- [Work order]
Find the lines in the entries that follow where the word "sinv" occurs, and state how many there are, with no other words.

- [Material shown]
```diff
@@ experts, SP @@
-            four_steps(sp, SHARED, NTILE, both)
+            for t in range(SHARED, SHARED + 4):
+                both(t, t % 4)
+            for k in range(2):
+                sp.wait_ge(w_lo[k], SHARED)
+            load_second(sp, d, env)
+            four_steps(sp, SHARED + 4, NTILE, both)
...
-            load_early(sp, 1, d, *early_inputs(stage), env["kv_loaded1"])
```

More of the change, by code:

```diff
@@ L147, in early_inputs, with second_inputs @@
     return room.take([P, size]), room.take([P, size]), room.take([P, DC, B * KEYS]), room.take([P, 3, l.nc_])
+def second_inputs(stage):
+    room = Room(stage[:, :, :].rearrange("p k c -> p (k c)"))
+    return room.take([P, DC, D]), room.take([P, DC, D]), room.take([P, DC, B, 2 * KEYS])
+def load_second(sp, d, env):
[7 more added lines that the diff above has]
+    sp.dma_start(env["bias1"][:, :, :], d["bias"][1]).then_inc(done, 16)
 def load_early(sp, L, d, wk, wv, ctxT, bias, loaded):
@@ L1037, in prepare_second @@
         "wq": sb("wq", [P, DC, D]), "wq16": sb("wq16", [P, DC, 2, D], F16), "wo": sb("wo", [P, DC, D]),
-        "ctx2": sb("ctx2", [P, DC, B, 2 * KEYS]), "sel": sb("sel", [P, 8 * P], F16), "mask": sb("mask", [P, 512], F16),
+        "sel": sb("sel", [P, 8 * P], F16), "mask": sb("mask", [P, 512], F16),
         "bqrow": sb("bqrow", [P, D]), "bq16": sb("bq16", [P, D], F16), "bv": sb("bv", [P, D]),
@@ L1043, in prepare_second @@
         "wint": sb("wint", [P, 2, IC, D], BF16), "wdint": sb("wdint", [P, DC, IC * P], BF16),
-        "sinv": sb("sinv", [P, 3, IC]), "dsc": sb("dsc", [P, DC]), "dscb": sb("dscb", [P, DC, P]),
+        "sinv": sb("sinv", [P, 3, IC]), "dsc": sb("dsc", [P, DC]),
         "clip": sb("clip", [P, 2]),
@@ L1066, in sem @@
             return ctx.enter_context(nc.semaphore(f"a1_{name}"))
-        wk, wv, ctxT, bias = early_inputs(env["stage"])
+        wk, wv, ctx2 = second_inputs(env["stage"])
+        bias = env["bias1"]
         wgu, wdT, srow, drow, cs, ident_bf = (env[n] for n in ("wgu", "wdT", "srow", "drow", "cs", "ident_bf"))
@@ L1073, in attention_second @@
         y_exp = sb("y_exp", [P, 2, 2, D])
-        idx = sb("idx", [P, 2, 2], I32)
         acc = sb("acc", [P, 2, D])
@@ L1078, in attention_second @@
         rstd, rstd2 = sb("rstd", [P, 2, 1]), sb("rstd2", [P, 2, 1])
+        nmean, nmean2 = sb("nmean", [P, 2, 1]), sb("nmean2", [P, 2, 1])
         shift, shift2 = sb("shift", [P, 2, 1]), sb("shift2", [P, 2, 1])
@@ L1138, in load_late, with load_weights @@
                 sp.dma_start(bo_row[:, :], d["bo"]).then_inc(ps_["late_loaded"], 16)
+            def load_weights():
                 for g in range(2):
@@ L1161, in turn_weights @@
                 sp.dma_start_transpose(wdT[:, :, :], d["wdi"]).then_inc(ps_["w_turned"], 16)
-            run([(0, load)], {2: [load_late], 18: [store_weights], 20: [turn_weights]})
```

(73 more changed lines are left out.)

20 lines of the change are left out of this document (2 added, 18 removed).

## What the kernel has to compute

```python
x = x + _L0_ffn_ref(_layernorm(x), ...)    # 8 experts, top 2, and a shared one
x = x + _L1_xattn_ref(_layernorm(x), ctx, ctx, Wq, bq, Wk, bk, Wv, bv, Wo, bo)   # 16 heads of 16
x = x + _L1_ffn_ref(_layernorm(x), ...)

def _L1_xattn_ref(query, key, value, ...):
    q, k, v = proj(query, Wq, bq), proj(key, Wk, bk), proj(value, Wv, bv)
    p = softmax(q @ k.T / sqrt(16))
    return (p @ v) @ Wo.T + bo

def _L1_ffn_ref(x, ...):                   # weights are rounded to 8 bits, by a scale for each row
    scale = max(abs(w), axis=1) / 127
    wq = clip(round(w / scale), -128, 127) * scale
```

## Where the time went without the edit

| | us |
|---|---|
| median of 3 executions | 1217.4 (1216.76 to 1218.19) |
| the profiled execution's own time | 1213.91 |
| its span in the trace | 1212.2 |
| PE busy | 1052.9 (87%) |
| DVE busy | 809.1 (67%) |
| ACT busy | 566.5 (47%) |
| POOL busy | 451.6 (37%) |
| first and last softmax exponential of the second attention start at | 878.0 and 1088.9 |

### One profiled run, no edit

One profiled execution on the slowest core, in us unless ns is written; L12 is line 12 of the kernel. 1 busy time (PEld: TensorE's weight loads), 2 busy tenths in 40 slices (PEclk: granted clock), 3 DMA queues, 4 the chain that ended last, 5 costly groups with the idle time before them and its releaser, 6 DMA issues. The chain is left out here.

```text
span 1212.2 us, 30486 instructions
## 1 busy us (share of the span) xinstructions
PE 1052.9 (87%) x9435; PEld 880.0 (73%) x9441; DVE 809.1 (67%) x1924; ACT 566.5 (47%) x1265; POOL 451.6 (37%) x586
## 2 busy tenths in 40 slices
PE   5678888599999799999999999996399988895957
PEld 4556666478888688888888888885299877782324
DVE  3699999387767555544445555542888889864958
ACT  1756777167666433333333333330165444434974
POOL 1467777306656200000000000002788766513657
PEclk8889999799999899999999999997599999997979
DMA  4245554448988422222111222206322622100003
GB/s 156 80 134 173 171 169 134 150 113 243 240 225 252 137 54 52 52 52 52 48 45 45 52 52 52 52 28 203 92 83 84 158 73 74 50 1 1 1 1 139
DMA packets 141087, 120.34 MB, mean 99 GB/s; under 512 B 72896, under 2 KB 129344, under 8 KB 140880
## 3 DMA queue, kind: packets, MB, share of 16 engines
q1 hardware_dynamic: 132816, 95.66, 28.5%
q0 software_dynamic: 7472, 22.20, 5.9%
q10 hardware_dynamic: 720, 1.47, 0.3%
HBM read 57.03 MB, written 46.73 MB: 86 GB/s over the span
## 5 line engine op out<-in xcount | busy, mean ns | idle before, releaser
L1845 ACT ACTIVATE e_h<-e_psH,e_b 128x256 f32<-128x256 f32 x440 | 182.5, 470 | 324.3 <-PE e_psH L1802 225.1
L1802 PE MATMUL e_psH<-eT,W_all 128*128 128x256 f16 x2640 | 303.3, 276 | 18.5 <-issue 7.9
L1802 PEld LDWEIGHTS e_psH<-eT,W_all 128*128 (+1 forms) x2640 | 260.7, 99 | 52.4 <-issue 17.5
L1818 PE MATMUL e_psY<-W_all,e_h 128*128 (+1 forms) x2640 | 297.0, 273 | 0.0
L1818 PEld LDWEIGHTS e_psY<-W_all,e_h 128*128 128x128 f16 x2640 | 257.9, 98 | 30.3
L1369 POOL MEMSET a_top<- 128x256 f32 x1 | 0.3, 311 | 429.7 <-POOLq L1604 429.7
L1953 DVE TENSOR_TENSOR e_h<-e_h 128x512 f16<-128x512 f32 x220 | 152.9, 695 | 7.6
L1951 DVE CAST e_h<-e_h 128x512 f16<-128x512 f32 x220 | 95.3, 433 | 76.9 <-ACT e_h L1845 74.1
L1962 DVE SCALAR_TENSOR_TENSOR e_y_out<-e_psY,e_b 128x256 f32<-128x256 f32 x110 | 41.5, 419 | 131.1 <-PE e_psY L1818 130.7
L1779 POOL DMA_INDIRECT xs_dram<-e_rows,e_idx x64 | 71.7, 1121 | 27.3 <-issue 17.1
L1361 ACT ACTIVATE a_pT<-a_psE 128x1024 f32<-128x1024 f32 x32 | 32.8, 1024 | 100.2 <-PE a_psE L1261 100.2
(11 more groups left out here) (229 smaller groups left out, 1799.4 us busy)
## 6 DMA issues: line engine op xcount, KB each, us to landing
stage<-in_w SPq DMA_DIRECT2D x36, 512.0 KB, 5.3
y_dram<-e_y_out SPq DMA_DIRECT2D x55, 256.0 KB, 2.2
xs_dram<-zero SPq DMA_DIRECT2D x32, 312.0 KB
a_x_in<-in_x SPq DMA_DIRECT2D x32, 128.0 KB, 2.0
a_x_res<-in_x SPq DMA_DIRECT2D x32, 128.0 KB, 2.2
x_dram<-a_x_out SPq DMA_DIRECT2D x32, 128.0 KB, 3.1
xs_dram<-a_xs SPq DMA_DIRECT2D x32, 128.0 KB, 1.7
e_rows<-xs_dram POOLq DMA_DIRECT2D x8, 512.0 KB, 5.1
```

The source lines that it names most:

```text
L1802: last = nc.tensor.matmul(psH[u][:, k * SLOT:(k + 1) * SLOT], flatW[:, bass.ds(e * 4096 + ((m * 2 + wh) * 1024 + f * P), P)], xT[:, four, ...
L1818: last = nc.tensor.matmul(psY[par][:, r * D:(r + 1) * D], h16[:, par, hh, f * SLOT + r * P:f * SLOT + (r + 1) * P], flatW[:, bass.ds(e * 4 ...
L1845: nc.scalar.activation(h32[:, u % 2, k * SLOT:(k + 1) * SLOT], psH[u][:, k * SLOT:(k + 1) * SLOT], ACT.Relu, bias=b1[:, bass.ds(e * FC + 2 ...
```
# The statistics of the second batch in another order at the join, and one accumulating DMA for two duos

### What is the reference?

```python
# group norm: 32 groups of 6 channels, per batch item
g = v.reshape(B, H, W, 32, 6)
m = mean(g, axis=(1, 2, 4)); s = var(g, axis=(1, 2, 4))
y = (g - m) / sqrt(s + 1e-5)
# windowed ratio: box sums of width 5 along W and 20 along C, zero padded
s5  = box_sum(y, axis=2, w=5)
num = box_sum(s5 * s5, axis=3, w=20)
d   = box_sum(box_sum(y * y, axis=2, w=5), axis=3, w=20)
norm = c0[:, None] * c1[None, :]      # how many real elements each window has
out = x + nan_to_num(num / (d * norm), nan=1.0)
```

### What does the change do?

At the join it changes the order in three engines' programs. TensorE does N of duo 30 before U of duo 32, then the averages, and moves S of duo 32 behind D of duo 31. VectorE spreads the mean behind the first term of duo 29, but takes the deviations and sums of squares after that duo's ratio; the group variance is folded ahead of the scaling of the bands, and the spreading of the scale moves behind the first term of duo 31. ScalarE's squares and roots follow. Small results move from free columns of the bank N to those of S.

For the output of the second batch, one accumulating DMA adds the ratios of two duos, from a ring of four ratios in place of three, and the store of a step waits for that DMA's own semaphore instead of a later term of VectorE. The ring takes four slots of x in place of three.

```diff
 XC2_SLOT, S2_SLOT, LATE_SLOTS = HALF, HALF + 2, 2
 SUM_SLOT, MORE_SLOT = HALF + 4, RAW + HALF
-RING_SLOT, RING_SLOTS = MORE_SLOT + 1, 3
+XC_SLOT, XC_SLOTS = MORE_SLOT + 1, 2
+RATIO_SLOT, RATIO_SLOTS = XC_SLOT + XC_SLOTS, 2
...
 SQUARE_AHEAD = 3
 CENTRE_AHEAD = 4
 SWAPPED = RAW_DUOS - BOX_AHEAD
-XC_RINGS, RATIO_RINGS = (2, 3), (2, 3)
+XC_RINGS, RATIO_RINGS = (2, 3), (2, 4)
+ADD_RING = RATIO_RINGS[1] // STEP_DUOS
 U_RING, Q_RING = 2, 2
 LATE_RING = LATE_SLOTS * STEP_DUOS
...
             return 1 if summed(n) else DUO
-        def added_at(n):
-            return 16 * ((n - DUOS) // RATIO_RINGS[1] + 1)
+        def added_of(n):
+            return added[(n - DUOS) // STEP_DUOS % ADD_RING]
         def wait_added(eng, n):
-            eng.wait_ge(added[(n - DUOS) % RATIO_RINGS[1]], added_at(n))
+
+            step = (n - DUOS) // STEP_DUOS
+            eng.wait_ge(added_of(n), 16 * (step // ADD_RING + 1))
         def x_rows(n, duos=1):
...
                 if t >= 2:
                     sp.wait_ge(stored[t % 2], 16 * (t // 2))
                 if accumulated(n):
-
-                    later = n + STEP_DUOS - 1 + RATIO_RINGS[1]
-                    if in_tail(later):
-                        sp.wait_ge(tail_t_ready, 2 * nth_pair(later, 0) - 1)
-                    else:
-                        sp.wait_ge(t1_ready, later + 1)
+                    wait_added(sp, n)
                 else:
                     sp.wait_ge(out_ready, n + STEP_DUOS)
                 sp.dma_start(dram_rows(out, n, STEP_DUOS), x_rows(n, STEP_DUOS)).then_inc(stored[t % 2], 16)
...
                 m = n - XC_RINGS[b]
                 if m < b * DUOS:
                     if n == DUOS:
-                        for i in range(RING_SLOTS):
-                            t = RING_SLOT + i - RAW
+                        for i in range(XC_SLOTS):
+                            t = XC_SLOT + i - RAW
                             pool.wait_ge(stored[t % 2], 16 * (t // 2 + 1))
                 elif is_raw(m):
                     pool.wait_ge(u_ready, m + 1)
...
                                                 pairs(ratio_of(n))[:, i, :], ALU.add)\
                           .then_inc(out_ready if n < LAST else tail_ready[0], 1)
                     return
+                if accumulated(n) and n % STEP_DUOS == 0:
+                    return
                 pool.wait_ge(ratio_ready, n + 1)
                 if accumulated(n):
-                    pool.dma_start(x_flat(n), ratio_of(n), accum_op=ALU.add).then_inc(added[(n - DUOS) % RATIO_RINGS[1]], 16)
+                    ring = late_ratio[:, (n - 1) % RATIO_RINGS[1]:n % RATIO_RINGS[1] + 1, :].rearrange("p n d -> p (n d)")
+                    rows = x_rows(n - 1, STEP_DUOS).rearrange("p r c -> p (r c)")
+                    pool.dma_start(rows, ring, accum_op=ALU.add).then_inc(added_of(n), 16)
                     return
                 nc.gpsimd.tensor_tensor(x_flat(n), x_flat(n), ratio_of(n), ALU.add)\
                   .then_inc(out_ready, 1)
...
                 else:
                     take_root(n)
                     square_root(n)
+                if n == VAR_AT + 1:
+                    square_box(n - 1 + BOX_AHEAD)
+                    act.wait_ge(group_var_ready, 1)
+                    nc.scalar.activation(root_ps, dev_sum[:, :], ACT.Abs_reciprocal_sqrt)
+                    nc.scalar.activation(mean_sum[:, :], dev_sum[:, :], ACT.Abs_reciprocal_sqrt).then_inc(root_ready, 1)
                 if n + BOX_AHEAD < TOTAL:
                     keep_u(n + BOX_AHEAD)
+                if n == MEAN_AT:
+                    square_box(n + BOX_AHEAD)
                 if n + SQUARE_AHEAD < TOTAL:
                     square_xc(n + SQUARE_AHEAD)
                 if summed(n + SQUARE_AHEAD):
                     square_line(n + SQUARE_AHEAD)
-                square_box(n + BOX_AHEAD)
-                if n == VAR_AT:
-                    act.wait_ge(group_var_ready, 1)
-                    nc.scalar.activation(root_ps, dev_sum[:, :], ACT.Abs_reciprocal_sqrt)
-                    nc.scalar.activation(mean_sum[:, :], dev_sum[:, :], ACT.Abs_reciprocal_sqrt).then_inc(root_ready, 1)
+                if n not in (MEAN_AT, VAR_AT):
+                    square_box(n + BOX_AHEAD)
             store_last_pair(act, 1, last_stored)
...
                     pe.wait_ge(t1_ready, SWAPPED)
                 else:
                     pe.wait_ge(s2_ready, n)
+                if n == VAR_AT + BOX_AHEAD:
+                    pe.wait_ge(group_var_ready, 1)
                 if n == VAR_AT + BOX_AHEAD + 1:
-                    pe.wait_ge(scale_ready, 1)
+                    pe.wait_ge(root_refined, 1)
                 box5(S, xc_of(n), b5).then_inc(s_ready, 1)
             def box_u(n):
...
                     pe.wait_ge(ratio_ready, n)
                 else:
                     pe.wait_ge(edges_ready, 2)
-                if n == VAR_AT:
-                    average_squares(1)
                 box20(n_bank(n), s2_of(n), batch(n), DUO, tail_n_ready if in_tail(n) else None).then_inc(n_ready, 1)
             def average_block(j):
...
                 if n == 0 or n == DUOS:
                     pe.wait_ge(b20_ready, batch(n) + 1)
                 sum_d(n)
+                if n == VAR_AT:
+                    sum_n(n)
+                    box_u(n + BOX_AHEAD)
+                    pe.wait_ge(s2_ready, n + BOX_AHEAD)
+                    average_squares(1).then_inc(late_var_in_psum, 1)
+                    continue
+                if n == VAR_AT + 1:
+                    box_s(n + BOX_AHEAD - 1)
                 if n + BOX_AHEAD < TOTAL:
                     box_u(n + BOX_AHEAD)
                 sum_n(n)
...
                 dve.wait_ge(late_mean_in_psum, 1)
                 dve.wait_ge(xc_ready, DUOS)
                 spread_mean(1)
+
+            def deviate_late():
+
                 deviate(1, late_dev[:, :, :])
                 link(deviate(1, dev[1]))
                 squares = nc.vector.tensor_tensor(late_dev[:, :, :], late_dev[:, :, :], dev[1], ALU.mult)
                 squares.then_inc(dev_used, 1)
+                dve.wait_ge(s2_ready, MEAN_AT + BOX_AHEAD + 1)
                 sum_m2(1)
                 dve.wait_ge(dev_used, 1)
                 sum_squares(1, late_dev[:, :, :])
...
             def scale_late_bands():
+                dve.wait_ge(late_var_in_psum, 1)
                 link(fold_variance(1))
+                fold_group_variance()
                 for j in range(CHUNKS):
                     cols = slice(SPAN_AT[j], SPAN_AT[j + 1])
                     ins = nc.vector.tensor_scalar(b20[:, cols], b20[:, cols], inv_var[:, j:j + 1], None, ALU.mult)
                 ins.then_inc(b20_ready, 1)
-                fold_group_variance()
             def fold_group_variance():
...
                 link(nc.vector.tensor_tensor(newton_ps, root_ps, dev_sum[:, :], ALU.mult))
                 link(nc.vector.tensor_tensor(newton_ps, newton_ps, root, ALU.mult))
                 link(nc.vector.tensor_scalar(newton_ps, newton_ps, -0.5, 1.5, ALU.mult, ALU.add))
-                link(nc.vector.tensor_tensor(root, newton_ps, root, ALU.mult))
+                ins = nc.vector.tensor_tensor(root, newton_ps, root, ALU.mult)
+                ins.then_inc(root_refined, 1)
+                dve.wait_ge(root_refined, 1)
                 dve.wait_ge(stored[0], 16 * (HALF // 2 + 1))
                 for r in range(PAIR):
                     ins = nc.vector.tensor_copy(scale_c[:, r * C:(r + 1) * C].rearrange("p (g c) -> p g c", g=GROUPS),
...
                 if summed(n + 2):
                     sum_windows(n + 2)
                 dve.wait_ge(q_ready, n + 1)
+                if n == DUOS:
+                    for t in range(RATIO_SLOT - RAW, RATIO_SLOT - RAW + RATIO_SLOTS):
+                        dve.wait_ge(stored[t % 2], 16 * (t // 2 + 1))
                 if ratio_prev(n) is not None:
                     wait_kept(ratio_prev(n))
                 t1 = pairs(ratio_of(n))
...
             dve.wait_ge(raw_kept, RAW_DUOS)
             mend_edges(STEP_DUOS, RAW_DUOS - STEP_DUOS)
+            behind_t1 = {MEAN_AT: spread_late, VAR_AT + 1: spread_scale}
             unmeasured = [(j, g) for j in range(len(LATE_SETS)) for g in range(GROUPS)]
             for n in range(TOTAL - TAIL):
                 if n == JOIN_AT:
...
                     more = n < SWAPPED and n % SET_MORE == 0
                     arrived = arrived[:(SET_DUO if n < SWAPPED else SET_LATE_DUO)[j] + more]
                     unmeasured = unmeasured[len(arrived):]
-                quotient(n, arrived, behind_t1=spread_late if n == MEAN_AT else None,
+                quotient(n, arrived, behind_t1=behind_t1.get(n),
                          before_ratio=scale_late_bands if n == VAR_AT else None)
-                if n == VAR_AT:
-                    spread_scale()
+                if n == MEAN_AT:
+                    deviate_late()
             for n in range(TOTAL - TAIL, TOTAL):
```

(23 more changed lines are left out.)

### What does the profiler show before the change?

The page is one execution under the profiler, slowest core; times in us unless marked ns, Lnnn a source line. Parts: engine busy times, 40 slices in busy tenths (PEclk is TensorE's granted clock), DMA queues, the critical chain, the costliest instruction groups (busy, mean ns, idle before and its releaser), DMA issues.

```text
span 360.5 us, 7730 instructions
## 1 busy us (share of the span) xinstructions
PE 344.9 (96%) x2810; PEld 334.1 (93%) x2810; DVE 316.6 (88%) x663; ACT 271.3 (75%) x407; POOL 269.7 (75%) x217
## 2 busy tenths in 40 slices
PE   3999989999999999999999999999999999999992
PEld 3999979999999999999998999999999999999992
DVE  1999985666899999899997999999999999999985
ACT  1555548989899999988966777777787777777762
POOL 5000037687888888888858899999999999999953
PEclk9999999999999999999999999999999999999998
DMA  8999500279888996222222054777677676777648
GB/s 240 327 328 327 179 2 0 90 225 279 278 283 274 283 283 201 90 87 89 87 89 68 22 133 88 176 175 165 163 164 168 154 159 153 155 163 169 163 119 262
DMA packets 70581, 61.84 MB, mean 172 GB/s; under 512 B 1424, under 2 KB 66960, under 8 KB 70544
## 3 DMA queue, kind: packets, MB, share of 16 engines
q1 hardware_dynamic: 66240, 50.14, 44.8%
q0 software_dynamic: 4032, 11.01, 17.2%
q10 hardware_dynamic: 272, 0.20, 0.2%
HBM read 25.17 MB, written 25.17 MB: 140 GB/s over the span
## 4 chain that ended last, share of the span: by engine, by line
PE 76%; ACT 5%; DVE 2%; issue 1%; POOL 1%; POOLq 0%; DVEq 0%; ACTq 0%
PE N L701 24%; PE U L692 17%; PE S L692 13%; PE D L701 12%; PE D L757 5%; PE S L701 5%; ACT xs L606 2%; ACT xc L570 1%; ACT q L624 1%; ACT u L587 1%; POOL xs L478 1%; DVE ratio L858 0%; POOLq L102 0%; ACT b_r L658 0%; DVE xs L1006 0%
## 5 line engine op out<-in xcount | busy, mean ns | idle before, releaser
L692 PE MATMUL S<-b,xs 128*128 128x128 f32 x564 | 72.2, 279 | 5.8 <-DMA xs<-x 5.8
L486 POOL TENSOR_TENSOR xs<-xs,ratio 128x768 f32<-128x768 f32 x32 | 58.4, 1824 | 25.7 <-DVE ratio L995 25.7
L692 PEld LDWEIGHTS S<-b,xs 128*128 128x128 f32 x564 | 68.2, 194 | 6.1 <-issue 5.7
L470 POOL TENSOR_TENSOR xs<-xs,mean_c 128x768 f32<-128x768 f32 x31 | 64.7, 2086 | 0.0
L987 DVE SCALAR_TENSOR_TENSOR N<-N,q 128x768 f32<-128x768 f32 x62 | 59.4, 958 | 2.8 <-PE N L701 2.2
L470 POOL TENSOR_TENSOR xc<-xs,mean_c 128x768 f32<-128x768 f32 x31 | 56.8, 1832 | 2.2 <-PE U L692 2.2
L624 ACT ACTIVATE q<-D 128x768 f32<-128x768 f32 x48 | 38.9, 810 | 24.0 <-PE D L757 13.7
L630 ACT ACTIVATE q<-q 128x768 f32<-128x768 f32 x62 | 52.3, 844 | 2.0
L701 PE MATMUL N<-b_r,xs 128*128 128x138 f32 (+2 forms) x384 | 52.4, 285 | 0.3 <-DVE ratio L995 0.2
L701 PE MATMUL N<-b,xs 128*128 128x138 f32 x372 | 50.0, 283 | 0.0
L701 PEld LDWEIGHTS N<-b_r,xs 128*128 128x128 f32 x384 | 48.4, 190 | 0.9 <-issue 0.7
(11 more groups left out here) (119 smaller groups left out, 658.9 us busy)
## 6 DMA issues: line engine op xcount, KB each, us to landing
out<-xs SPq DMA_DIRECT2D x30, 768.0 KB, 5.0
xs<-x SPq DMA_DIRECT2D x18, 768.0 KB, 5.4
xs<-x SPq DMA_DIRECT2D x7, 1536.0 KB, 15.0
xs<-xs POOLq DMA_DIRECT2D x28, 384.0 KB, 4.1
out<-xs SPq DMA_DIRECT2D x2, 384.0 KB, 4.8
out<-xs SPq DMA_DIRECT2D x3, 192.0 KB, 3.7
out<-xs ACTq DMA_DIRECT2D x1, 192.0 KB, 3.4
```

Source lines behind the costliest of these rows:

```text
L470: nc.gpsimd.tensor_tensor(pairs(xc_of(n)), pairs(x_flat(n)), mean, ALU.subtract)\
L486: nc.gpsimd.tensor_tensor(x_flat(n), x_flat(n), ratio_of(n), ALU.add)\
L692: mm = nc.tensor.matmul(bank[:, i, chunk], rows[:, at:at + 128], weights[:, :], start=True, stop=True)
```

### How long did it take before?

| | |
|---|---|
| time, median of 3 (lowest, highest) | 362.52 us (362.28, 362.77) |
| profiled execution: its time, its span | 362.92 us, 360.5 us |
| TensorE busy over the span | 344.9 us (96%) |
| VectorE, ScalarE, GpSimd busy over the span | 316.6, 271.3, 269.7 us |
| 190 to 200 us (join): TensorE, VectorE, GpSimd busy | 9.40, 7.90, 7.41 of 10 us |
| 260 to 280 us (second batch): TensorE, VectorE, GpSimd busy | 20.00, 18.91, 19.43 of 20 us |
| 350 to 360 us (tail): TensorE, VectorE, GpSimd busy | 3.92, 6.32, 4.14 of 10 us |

- [Response to this exercise]
2